论文标题
连续的图形分区,以进行最佳的总或瓶颈通信
Contiguous Graph Partitioning For Optimal Total Or Bottleneck Communication
论文作者
论文摘要
图表分区时间表平行计算,例如稀疏矩阵矢量乘数(SPMV)。我们考虑连续的分区,其中稀疏矩阵的$ m $行(或列)将$ n $ nonzeros分为$ k $零件而无需重新排序。我们提出了第一个近线性时间算法,用于连续制度中的几种图形分区问题。 传统的目标,例如简单的边缘切割,超边缘切割或超图连接性,最大程度地减少了平衡限制下所有零件的总成本。我们的总分区使用$ O(km + n)$空间。它们以$ o((km \ log(m) + n)\ log(n))$时间运行,比先前的$ o(k(m^2 + n))$ time Algorithms的$ O(k(m^2 + n))显着改善。 al。 瓶颈分区最大程度可最大程度地减少任何部分的最大成本。我们提出了一种新的瓶颈成本,该成本反映了每个部分的通信和计算总和。我们的瓶颈分区使用线性空间。当$ k^2 $为$ o(n^c)$的$ c <1 $时,确切的算法在线性时间内运行。当$ k \ log(c_ {high}/(c_ {low}ε))$($ o(n^c)$ for $ c <1 $,其中$ c_ {high} $ and $ c_ {high} $和$ c_ {low} $是最佳成本,我们的$(1 +ε)$ - 近似算法以线性时间运行。我们还提出了一个更简单的$(1 +ε)$ - 近似算法,该算法以$ \ log(c_ {high}/(c_ {high}/(c_ {low}ε))$从线性时间运行。 我们从经验上证明,我们的算法有效地在42个测试矩阵的测试套件上产生高质量的连续分区。

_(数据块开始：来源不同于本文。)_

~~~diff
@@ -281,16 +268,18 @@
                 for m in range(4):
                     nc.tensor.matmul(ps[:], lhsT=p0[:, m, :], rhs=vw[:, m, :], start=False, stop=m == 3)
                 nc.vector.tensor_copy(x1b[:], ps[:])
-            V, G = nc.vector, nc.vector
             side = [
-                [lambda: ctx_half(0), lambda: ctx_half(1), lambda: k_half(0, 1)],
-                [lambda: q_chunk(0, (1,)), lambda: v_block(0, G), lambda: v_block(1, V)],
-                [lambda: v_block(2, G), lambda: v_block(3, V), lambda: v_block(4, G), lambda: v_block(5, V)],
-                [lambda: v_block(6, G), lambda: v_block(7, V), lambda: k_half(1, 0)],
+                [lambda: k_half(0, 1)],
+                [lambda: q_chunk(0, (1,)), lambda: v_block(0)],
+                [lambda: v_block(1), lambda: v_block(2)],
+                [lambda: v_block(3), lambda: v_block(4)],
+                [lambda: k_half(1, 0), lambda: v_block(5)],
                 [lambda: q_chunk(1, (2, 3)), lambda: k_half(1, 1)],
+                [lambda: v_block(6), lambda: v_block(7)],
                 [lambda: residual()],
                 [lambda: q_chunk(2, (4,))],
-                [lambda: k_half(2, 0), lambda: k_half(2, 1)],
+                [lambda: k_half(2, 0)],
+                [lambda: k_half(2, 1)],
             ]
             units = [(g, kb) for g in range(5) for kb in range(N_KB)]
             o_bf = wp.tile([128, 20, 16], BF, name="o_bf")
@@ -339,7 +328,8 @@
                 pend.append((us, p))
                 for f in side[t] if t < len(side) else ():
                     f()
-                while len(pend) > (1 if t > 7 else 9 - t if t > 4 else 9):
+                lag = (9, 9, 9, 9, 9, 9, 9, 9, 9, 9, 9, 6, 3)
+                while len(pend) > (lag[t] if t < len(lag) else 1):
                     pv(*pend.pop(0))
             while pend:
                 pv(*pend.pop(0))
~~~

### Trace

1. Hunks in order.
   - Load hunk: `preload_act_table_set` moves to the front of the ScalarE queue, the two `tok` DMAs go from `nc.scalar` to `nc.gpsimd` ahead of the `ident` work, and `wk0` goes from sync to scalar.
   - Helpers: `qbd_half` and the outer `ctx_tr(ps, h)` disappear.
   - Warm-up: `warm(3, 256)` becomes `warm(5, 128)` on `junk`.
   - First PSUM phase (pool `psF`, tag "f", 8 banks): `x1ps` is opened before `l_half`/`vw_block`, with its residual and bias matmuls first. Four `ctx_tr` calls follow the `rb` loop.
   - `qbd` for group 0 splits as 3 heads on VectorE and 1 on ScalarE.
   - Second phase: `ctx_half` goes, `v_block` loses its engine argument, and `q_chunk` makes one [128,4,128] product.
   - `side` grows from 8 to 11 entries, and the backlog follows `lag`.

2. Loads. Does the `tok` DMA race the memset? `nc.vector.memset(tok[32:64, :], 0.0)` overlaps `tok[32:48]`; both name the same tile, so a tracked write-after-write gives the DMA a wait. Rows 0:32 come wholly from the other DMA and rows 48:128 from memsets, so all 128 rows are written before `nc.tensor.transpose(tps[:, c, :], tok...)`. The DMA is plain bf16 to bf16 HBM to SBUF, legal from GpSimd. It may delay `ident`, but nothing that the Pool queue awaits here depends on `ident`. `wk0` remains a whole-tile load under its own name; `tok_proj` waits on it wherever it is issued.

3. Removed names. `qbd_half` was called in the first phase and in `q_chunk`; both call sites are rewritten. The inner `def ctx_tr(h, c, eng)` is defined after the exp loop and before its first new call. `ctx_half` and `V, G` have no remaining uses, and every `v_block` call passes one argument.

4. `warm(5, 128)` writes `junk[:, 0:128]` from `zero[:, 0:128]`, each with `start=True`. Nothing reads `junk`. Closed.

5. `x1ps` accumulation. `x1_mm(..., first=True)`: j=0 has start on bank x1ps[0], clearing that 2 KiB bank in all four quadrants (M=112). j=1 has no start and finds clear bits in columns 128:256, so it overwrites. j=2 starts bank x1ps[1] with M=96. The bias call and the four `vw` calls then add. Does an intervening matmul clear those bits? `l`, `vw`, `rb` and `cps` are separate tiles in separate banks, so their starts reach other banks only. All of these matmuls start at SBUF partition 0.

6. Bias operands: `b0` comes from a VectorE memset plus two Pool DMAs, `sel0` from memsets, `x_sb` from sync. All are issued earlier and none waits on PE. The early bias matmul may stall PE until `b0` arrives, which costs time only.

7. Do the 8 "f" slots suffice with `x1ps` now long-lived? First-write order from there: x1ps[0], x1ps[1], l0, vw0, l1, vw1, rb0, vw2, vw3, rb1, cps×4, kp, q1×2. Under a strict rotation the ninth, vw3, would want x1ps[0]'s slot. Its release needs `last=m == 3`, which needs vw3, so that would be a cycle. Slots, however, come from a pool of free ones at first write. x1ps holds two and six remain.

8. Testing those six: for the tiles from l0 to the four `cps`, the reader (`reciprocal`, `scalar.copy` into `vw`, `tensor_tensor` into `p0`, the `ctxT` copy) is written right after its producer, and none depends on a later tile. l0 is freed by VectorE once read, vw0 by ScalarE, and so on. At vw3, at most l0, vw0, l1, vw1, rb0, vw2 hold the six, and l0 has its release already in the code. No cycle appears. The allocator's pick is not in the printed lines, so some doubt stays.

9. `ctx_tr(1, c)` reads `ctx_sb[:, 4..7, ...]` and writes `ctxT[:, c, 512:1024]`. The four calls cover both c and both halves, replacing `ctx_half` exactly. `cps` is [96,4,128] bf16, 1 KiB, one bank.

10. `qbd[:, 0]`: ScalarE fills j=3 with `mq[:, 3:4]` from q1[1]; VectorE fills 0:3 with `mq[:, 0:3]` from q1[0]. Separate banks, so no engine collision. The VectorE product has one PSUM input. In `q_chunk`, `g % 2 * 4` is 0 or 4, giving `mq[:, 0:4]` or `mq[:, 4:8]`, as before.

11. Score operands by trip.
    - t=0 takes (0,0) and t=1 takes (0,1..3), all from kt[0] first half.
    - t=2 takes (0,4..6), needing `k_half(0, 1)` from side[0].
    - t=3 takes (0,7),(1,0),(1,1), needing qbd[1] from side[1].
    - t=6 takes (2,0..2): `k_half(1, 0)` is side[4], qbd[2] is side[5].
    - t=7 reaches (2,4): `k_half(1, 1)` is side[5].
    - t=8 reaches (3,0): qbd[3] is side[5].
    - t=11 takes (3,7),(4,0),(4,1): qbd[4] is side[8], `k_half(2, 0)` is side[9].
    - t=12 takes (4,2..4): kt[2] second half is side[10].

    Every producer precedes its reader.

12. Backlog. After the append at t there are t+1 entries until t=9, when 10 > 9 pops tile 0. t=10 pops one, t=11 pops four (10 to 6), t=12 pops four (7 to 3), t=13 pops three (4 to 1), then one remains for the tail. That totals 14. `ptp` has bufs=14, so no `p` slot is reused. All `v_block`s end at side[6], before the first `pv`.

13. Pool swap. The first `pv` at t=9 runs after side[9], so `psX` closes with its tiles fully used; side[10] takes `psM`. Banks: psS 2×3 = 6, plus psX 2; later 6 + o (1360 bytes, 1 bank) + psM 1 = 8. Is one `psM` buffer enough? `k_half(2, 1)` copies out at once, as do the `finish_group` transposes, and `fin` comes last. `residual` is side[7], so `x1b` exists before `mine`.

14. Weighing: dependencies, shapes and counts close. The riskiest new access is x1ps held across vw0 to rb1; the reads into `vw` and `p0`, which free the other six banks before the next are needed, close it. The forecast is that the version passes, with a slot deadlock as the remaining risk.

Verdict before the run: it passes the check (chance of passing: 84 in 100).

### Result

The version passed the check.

当$ k = 8 $时,我们的HyperGraph连接分区分区的速度为$ 53 \ times $(平均$ 15.1 \ times $)。我们的瓶颈分区者的平均运行时间为5.15 SPMV。
Graph partitioning schedules parallel calculations like sparse matrix-vector multiply (SpMV). We consider contiguous partitions, where the $m$ rows (or columns) of a sparse matrix with $N$ nonzeros are split into $K$ parts without reordering. We propose the first near-linear time algorithms for several graph partitioning problems in the contiguous regime. Traditional objectives such as the simple edge cut, hyperedge cut, or hypergraph connectivity minimize the total cost of all parts under a balance constraint. Our total partitioners use $O(Km + N)$ space. They run in $O((Km\log(m) + N)\log(N))$ time, a significant improvement over prior $O(K(m^2 + N))$ time algorithms due to Kernighan and Grandjean et. al. Bottleneck partitioning minimizes the maximum cost of any part. We propose a new bottleneck cost which reflects the sum of communication and computation on each part. Our bottleneck partitioners use linear space. The exact algorithm runs in linear time when $K^2$ is $O(N^C)$ for $C < 1$. Our $(1 + ε)$-approximate algorithm runs in linear time when $K\log(c_{high}/(c_{low}ε))$ is $O(N^C)$ for $C < 1$, where $c_{high}$ and $c_{low}$ are upper and lower bounds on the optimal cost. We also propose a simpler $(1 + ε)$-approximate algorithm which runs in a factor of $\log(c_{high}/(c_{low}ε))$ from linear time. We empirically demonstrate that our algorithms efficiently produce high-quality contiguous partitions on a test suite of 42 test matrices. When $K = 8$, our hypergraph connectivity partitioner achieved a speedup of $53\times$ (mean $15.1\times$) over prior algorithms. The mean runtime of our bottleneck partitioner was 5.15 SpMVs.